Поскольку делегатов всего двадцать один человек, мы болтаемся по салону, как цветы в проруби. Даже здесь мы упорствуем в своем разделении: джокеры держатся вместе с джокерами, натуралы с натуралами, тузы с тузами.
Хартманн – единственный из всех делегатов, который, похоже, чувствует себя как рыба в воде во всех трех группах. На пресс-конференции он тепло поздоровался со мной, а затем в недолгой беседе поделился своими надеждами на эту поездку. Да, этого сенатора трудно не любить. В пору его пребывания на посту мэра Джокертаун обеспечивал ему подавляющее большинство голосов в каждую избирательную кампанию, и неудивительно: ни один из политиков не работал так долго и упорно в области защиты прав джокеров. Хартманн дает мне надежду; он – живое доказательство того, что взаимное доверие и уважение между джокерами и натуралами действительно возможны.
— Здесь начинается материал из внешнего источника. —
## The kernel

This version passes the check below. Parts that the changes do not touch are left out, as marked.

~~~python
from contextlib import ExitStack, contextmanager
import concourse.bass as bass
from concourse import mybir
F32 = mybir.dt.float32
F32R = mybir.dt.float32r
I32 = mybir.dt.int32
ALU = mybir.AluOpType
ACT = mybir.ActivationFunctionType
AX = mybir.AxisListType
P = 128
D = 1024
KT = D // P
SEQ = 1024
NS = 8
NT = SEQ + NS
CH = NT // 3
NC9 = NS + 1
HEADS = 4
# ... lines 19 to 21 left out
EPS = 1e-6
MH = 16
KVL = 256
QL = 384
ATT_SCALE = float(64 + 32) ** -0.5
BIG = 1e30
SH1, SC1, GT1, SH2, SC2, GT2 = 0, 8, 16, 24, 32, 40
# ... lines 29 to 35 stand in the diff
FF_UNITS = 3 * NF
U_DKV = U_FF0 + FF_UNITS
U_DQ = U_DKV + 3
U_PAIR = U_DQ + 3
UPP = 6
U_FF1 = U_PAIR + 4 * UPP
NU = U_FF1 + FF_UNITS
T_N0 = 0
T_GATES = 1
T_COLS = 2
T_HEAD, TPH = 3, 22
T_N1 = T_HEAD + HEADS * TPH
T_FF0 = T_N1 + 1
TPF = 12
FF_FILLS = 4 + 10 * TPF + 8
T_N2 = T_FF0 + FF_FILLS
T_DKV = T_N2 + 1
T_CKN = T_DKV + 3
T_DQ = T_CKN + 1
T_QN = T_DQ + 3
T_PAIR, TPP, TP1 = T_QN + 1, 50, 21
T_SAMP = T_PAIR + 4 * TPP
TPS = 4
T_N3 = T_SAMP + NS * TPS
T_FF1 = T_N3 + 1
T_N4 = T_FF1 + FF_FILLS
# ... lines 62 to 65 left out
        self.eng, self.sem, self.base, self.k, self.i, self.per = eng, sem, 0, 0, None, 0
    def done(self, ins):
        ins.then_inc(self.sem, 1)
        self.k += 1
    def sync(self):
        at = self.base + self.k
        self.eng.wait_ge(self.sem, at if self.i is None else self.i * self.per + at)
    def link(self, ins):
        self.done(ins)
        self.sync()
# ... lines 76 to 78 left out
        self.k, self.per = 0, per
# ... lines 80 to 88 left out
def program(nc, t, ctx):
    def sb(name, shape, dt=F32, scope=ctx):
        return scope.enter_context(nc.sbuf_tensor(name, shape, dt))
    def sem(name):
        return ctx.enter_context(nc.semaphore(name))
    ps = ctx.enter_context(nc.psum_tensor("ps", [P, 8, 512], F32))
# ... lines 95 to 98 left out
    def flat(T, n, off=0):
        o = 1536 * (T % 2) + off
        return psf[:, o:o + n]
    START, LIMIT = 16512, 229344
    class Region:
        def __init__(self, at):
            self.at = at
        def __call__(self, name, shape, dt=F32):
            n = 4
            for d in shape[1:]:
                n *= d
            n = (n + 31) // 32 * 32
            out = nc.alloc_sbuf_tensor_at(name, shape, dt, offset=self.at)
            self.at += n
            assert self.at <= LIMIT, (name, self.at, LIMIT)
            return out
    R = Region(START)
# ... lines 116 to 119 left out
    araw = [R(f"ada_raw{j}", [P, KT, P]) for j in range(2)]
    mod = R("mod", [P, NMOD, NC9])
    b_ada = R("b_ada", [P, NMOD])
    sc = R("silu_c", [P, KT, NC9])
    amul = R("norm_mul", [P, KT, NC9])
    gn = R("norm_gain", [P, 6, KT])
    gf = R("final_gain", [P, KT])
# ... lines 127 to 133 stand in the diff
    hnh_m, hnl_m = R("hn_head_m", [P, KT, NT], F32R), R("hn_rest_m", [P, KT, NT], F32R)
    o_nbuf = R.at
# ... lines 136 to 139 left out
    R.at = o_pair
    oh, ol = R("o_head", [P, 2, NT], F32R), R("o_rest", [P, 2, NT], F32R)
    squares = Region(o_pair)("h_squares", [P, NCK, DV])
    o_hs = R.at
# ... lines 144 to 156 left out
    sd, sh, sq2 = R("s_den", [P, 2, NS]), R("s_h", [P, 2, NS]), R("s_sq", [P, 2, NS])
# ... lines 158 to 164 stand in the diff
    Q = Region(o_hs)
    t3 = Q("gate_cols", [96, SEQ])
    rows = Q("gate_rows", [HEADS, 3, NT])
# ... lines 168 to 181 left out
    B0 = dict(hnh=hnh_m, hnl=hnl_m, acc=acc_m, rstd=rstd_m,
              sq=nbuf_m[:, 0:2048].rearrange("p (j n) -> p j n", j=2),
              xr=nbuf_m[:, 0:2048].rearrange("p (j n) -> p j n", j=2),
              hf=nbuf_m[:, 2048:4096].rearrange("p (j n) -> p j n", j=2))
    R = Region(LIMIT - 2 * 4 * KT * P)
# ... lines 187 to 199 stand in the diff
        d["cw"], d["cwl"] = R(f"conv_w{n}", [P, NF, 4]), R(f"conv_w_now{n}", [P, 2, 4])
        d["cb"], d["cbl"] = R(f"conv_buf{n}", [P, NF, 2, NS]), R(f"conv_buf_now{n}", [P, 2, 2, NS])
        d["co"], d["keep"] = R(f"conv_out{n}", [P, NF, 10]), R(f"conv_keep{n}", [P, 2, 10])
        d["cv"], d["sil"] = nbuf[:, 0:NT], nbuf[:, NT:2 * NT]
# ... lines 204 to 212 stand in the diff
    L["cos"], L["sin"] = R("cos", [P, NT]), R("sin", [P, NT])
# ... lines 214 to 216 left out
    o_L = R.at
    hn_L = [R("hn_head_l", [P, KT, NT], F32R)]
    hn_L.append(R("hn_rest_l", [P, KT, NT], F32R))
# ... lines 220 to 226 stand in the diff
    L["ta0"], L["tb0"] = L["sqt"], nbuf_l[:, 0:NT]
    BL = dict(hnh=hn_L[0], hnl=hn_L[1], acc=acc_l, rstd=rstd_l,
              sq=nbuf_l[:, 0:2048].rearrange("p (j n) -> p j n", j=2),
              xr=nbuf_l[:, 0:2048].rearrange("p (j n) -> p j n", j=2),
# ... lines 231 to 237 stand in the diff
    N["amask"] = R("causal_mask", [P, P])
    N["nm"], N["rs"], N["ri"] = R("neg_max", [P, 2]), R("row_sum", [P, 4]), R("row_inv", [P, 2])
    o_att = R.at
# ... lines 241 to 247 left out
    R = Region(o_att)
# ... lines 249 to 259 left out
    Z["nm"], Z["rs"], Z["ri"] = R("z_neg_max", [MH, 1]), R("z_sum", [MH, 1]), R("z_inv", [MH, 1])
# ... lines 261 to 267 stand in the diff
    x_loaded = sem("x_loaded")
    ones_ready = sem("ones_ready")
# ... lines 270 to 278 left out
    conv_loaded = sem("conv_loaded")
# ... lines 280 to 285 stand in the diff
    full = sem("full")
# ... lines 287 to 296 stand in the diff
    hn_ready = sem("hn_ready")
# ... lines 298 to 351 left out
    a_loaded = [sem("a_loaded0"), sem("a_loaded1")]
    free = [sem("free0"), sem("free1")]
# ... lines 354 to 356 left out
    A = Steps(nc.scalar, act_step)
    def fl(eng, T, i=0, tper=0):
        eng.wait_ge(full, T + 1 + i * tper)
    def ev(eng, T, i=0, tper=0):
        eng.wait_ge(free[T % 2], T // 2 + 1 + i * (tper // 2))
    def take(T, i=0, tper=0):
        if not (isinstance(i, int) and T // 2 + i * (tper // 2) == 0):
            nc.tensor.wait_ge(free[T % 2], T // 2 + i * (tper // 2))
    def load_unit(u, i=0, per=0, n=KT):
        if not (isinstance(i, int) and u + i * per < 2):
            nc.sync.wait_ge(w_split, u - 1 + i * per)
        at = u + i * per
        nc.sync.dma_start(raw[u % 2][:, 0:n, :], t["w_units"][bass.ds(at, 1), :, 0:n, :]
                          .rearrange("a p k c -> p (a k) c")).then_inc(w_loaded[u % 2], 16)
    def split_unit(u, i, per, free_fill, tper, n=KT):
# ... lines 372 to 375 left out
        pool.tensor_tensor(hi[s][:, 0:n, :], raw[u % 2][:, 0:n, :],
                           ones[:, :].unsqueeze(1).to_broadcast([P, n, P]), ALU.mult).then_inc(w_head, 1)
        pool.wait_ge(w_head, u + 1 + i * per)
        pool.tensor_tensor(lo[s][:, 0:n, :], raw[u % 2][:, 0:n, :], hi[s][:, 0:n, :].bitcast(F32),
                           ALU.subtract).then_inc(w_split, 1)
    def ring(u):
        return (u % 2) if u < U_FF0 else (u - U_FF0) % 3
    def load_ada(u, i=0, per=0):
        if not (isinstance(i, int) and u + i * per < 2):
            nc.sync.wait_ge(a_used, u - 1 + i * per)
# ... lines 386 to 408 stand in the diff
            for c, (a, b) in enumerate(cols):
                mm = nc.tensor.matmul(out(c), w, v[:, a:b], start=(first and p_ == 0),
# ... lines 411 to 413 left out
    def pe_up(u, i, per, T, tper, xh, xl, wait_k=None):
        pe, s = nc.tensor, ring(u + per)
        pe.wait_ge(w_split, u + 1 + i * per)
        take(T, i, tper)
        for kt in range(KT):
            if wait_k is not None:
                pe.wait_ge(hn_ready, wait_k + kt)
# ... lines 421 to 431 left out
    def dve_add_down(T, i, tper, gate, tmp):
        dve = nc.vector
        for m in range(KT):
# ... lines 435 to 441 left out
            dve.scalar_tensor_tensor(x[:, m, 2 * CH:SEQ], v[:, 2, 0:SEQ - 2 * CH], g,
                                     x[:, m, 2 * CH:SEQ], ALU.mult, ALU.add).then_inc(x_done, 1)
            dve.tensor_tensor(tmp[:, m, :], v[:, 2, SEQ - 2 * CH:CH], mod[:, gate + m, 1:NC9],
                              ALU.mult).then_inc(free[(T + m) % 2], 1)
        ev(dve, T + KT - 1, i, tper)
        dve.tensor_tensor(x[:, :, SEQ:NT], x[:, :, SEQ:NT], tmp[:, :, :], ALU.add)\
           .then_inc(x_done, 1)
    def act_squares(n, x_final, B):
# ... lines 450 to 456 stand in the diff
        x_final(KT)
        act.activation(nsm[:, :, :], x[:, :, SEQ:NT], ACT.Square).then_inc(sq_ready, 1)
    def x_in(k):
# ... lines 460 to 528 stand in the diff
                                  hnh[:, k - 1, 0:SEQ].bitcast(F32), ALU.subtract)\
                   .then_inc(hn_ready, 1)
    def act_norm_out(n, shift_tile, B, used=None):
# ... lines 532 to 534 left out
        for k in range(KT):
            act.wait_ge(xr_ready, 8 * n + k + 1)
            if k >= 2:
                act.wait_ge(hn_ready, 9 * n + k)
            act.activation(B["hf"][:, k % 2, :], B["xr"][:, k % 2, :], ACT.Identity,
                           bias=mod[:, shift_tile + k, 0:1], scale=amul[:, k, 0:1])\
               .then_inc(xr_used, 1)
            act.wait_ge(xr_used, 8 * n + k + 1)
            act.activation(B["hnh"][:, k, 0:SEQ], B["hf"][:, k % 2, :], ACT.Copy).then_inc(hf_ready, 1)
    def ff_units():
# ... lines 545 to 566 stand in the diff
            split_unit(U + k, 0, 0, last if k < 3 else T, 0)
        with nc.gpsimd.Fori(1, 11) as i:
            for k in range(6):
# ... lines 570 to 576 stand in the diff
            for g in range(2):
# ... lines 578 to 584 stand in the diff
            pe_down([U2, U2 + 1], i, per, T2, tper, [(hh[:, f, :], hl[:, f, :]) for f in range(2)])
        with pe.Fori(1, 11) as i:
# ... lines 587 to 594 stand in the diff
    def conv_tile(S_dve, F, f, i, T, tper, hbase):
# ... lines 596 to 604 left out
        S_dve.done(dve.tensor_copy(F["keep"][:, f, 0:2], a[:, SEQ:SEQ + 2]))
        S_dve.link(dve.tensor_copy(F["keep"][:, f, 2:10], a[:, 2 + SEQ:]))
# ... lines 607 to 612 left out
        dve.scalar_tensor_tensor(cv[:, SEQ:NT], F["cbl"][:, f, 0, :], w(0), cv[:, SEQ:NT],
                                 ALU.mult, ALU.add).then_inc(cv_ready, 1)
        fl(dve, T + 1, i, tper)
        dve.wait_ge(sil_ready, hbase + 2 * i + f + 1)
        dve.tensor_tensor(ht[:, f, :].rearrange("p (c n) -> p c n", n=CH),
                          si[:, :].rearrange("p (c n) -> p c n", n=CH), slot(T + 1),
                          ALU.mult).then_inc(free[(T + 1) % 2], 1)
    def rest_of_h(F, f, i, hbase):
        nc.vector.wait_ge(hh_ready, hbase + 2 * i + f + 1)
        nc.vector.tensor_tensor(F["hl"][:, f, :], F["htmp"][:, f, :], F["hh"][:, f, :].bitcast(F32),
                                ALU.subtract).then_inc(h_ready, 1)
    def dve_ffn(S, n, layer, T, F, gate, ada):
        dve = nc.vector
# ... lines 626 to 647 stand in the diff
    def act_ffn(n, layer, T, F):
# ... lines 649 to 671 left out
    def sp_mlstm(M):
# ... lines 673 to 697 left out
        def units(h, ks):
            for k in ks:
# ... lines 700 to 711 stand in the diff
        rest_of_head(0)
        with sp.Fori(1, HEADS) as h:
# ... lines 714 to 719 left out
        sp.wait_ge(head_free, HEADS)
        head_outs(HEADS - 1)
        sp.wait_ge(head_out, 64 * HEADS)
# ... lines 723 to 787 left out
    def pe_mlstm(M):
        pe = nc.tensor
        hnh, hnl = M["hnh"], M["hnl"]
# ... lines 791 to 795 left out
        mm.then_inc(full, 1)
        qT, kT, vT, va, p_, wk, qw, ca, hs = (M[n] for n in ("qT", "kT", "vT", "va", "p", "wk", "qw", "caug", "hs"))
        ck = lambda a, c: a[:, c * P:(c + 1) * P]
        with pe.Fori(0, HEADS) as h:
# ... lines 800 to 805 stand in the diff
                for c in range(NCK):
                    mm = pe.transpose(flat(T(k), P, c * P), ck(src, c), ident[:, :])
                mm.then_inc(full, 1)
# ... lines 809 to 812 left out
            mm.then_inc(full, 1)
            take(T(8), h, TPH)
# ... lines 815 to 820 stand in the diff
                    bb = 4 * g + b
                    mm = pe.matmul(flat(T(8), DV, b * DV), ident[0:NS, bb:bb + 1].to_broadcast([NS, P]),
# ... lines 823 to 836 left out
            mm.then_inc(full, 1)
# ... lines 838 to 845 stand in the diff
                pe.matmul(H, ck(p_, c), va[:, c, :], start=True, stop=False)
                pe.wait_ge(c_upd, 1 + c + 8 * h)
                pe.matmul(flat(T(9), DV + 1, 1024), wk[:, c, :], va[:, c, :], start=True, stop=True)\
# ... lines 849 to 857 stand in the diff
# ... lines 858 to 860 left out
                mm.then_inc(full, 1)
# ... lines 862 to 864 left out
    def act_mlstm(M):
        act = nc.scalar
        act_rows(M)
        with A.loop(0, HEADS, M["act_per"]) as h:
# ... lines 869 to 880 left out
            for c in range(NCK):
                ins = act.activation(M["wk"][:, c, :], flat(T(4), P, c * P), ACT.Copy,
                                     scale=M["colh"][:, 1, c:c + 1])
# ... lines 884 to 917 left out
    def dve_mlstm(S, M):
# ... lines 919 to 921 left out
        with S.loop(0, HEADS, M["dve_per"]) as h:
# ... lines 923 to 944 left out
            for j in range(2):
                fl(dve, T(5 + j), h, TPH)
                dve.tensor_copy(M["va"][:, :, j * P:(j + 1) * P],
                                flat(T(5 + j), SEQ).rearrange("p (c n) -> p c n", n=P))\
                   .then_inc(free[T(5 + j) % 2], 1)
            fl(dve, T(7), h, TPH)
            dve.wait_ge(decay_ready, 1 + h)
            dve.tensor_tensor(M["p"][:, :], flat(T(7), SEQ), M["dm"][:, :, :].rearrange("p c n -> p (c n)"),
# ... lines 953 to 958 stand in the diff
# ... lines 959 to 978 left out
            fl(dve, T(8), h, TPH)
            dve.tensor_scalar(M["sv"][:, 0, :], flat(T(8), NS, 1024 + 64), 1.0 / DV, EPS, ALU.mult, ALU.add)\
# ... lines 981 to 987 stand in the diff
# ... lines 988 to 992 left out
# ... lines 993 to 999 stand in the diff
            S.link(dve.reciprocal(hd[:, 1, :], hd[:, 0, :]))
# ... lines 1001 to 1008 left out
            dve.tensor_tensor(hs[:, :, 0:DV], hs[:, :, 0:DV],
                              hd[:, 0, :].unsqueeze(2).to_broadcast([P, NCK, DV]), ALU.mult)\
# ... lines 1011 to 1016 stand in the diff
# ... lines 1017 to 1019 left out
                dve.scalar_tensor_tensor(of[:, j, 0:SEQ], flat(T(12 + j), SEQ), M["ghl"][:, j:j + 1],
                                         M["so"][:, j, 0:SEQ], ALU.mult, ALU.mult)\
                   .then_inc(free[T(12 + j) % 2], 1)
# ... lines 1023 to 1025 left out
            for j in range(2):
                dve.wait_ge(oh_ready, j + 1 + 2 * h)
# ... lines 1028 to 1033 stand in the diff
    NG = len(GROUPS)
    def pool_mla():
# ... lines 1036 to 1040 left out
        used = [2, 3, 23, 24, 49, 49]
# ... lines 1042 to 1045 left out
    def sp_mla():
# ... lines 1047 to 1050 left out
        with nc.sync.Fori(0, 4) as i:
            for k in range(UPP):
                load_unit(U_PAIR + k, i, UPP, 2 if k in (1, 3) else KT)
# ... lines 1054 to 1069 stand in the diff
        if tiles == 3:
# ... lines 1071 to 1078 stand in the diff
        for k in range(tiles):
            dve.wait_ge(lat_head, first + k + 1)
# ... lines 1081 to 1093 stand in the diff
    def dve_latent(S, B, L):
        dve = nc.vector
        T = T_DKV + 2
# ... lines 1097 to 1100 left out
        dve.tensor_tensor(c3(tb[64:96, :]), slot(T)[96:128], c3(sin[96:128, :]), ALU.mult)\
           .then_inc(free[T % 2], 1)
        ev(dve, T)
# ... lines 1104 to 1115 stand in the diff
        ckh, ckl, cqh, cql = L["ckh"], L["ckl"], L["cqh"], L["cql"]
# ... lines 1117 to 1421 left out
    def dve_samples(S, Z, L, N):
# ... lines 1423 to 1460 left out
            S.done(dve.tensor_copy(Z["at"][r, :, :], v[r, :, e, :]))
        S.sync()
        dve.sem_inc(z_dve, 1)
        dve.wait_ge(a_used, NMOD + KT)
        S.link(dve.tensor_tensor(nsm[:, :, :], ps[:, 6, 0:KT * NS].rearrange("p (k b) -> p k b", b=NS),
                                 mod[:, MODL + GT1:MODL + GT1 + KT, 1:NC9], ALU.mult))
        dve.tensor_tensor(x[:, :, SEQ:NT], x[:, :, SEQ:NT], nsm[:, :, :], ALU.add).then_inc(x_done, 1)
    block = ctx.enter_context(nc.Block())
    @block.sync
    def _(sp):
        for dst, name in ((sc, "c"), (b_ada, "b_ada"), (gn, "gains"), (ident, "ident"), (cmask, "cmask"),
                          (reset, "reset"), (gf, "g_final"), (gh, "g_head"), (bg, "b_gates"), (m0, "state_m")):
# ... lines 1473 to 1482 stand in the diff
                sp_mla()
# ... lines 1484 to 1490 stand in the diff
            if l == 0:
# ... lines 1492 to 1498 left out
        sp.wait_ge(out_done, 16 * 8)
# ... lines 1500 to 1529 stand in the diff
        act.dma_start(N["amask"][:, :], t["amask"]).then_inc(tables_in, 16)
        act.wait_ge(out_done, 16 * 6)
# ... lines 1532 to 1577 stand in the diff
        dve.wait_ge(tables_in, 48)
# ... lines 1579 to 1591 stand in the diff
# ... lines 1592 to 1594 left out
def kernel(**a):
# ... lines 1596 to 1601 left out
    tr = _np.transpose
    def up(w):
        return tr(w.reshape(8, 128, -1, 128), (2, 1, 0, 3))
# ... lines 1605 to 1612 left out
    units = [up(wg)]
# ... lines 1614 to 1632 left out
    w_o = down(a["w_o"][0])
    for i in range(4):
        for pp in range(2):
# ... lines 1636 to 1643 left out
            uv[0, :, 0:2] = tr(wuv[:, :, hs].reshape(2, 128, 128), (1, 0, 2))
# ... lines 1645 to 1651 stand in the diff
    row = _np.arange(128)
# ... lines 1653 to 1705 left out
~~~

Он порядочный и честный человек, а в наши дни, когда фанатики вроде Лео Барнетта вновь раздувают ненависть и предрассудки былых дней, джокерам отчаянно нужны друзья среди власть имущих.
Доктор Тахион и сенатор Хартманн совместно возглавляют делегацию. Тахион прибыл разодетый в пух и прах, как корреспондент из черно-белых классических фильмов: в макинтоше с пряжками, пуговицами и эполетами и фетровой шляпе с крошечными полями, залихватски заломленной на одно ухо. Однако шляпу украшает красное перо длиной в целый фут, и я даже представить не могу, в каком магазине можно приобрести макинтош из жатого бархата кобальтового цвета. Какая жалость, что все те фильмы про иностранных корреспондентов были черно-белыми!
Тахиону хотелось бы думать, что он разделяет непредвзятое отношение Хартманна к джокерам, но это не совсем так. Да, он трудится не покладая рук в своей клинике, и никто не упрекнет его в недостатке сострадания, и сострадания искреннего – многие джокеры совершенно искренне называют его святым, героем, – но все же, когда знаком с доктором такое долгое время, правда, хочешь не хочешь, вылезет наружу. Где-то в глубине души он воспринимает свою самоотверженную работу в Джокертауне как искупление. Он изо всех сил старается скрывать это, но даже спустя столько лет в его глазах видно отвращение. Мы с доктором Тахионом, так сказать, друзья, давно знаем друг друга, и я твердо уверен, что он питает ко мне искреннюю привязанность, – но никогда, ни единой секунды, я не чувствовал, что он считает меня равным себе. Для доктора Тахиона я навсегда останусь джокером. А вот сенатор общается со мной как с человеком, причем я в его глазах – важная персона, он разговаривает со мной так, как мог бы разговаривать с любым другим политическим лидером, от которого зависят голоса его избирателей.
Интересно, чья это трагедия: Тахиона или моя?
Тахиону ничего не известно о моем недуге. Наверное, этот симптом свидетельствует о том, что наша дружба так же больна, как и мое тело. Все может быть… Он уже давно не мой личный врач. Мой врач – джокер, как и мой бухгалтер, мой адвокат, мой брокер, даже мой банкир: с тех пор как «Чейз» избавились от меня, мир изменился, и я как мэр Джокертауна обязан личным примером поддерживать борьбу с дискриминацией, коль скоро я ее и затеял.